Mit einer Vollkaskoversicherung gehst du auf Nummer sicher. Aber brauchst du das? TopTarif hilft dir bei der Entscheidung.

Das Wichtigste zusammengefasst
  • Die Vollkaskoversicherung bietet dir den Rundumschutz für dich und dein Fahrzeug. Auch bei selbstverschuldeten Unfällen bekommst du Schäden an deinem Auto ersetzt!
  • Achte darauf, dass du mit deinem Fahrzeug entsprechend der Versicherungbedingungen umgehst. Wer besoffen fährt, bekommt meist keinen Schadensersatz!
  • Mit den richtigen Tricks kannst du bei der Vollkasko erheblich sparen. Selbstbeteiligung, Rabattschutz und Werkstattbindung senken die Prämienhöhe der Vollkasko!
Inhaltsverzeichnis

    Vollkaskoversicherung: Das leistet die Vollkasko

    Vollkasko

    Eine Vollkaskoversicherung bietet den umfassendsten Versicherungsschutz, den du für deinen Wagen bekommen kannst. Sie wird zusätzlich zu der gesetzlich vorgeschriebenen Kfz-Haftpflichtversicherung abgeschlossen und deckt Schäden an deinem eigenen Fahrzeug ab. Die Leistungen der Vollkasko umfassen zum einen die Leistungen der Teilkaskoversicherung, also unter anderem Unwetterschäden, Wildunfälle, Diebstahl, Brand, Einbruch, Glasbruch- und Marderbiss-Schäden.

    Darüber hinaus zeichnet sich die Vollkaskoversicherung jedoch auch durch weitergehende Leistungen aus. So werden über die Vollkasko auch solche Schäden reguliert, die durch dich als Versicherungsnehmer verursacht wurden. Wenn du also einen Auffahrunfall verschuldest, zahlt deine Kfz-Haftpflicht den Schaden des Unfallopfers und die Vollkaskoversicherung übernimmt den Schaden an deinem eigenen Auto, den du ohne diese Versicherungsvariante selbst hättest tragen müssen.
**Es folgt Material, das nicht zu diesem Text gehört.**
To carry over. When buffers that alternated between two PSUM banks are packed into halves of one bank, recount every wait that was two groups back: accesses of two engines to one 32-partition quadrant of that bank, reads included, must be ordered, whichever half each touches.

    Eine Ausnahme besteht jedoch bei Unfällen, die du durch grobe Fahrlässigkeit verschuldet hast. Ein Beispiel hierfür ist das Verursachen eines Autounfalls unter Alkoholeinfluss. Ein solcher Schaden wird nur dann reguliert, wenn die Vollkasko-Versicherung auf den Einwand der groben Fahrlässigkeit auch bei Alkoholeinfluss verzichtet. Genaueres dazu steht in den jeweiligen Tarifdetails des Versicherers.

    Vollkasko – lohnend oder teuer?

    Viele Fahrzeughalter fragen sich zu Recht, ob sich der Abschluss einer Vollkaskoversicherung für ihr Auto überhaupt lohnt. Die Frage ist deshalb berechtigt, weil eine Vollkasko deutlich kostspieliger ist als eine Teilkaskoversicherung. Durchaus lohnend ist der Abschluss einer Vollkasko-Versicherung dann, wenn es sich um ein neuwertiges Fahrzeug handelt. Ein Grund hierfür ist zum Beispiel, dass im Rahmen der Vollkaskoversicherung auch eine verlängerte Neuwertentschädigung vereinbart werden kann. Im Falle eines Diebstahls oder Totalschadens wird dann nicht der Zeitwert des Wagens ersetzt, der bereits nach einigen Monaten deutlich unter dem Kaufpreis liegen kann, sondern der Neuwert des Fahrzeugs. Darüber hinaus ist eine Vollkaskoversicherung in vielen Fällen auch eine Bedingung für Fahrzeug-Leasing oder -Finanzierung.

    Sparen bei der Vollkaskoversicherung

    Wenn auch du eine Vollkaskoversicherung für dein Auto abschließen oder gegebenenfalls von deiner alten Kfz-Versicherung zu einem günstigeren Anbieter wechseln möchtest, solltest du den Online-Versicherungsvergleich von TopTarif für Vollkaskoversicherungen durchführen! Auf diesem Weg erhältst du innerhalb weniger Minuten günstige und leistungsstarke Angebote für Vollkasko-Versicherungen und brauchst dir nur noch das für dich günstigste auszusuchen. Dabei ist der Versicherungsvergleich natürlich kostenlos und eröffnet dir womöglich Einsparpotenziale von mehreren Hundert Euro im Jahr! Zögere also nicht und nutze den Kfz-Versicherungsvergleich!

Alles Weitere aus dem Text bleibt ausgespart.